The Assiniboine Regional Health Authority faces a critical nursing shortage.
The region is in need of many crucial positions, particularly registered nurses, as well as registered psychiatric nurses, licensed practical nurses and health-care aides.
"Recruitment and retention is always a challenge for small communities," said Garlen Maxwell, executive director of facility services with the Assiniboine RHA.
The full listing of job opportunities is posted on the Assiniboine RHA’s website (assiniboine-rha.ca). As of Monday afternoon, there were 40 openings for health-care aides, 39 openings for LPNs and roughly 50 openings for registered nurses.
"It’s a variety of reasons," Maxwell said. "We have term positions, maternity leave, educational leave … and term positions are very hard to recruit. We do have permanent positions as well."
A wide array of towns in the region are in need of additional health professionals, including Boissevain, Minnedosa, Deloraine, Virden, Shoal Lake, Russell, Killarney, Souris, Rivers and Neepawa.
Maxwell said often nurses must work overtime to cover the necessary shifts.

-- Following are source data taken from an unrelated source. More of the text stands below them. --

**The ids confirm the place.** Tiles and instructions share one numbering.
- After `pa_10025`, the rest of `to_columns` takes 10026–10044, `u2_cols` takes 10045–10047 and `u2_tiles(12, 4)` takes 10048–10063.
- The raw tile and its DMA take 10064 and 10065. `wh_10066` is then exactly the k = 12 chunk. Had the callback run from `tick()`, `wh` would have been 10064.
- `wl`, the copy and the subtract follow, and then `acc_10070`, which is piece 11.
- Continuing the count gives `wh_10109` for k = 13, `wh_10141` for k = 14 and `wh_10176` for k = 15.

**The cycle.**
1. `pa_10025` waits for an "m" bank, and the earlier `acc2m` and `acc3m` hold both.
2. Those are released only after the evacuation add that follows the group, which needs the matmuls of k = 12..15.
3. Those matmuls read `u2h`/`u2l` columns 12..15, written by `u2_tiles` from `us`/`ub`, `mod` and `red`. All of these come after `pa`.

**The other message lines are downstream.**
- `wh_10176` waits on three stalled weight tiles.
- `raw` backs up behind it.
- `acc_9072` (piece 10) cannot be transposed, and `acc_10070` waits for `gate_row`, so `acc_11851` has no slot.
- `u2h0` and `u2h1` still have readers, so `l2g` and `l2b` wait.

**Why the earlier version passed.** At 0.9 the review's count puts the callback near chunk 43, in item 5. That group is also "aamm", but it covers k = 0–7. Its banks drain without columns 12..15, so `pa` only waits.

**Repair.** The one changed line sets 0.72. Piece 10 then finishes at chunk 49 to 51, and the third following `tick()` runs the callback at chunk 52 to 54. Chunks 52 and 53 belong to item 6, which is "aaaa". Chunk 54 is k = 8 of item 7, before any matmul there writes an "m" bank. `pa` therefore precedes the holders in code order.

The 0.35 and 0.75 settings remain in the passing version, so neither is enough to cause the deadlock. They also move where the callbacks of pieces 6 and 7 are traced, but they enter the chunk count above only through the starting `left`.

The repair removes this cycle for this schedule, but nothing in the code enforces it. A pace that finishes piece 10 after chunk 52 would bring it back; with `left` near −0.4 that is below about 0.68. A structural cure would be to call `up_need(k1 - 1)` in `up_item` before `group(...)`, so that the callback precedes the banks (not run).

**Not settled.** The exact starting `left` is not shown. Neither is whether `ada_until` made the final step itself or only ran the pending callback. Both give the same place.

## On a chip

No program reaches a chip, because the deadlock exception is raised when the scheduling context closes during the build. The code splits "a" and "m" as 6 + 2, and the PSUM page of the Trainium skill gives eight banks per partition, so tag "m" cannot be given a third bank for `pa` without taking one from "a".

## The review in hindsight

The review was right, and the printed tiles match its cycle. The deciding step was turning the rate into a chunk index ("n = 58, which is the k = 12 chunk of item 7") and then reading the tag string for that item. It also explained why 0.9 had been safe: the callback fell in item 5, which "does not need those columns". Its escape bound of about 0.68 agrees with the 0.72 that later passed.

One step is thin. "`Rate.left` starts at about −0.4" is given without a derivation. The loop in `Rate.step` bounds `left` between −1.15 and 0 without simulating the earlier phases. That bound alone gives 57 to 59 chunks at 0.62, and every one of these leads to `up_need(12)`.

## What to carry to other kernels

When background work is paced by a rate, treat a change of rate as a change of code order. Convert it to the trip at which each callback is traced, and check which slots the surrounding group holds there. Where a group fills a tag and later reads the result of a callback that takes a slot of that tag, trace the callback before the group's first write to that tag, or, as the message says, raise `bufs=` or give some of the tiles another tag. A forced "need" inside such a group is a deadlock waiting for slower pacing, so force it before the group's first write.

"The staff that we currently have working in our region are phenomenal," Maxwell said. "The hours that they are covering, the overtime they’re putting in and the sacrifices to their personal life that they are giving us, to ensure that our communities maintain services ... it’s heartfelt."
In addition to nurses, there are also many other openings for health professionals. Family physician positions are posted for Birtle, Rivers and Shoal Lake. There are 37 openings in the home-care category and 14 paramedic positions.
Smaller sites in particular are facing staffing challenges, Maxwell said, with some areas seeing three permanent vacancies.
"Essentially you need a minimum of six nurses per classification to cover a rotation where they work every other weekend, and you have three shifts in a 24-hour period," Maxwell said.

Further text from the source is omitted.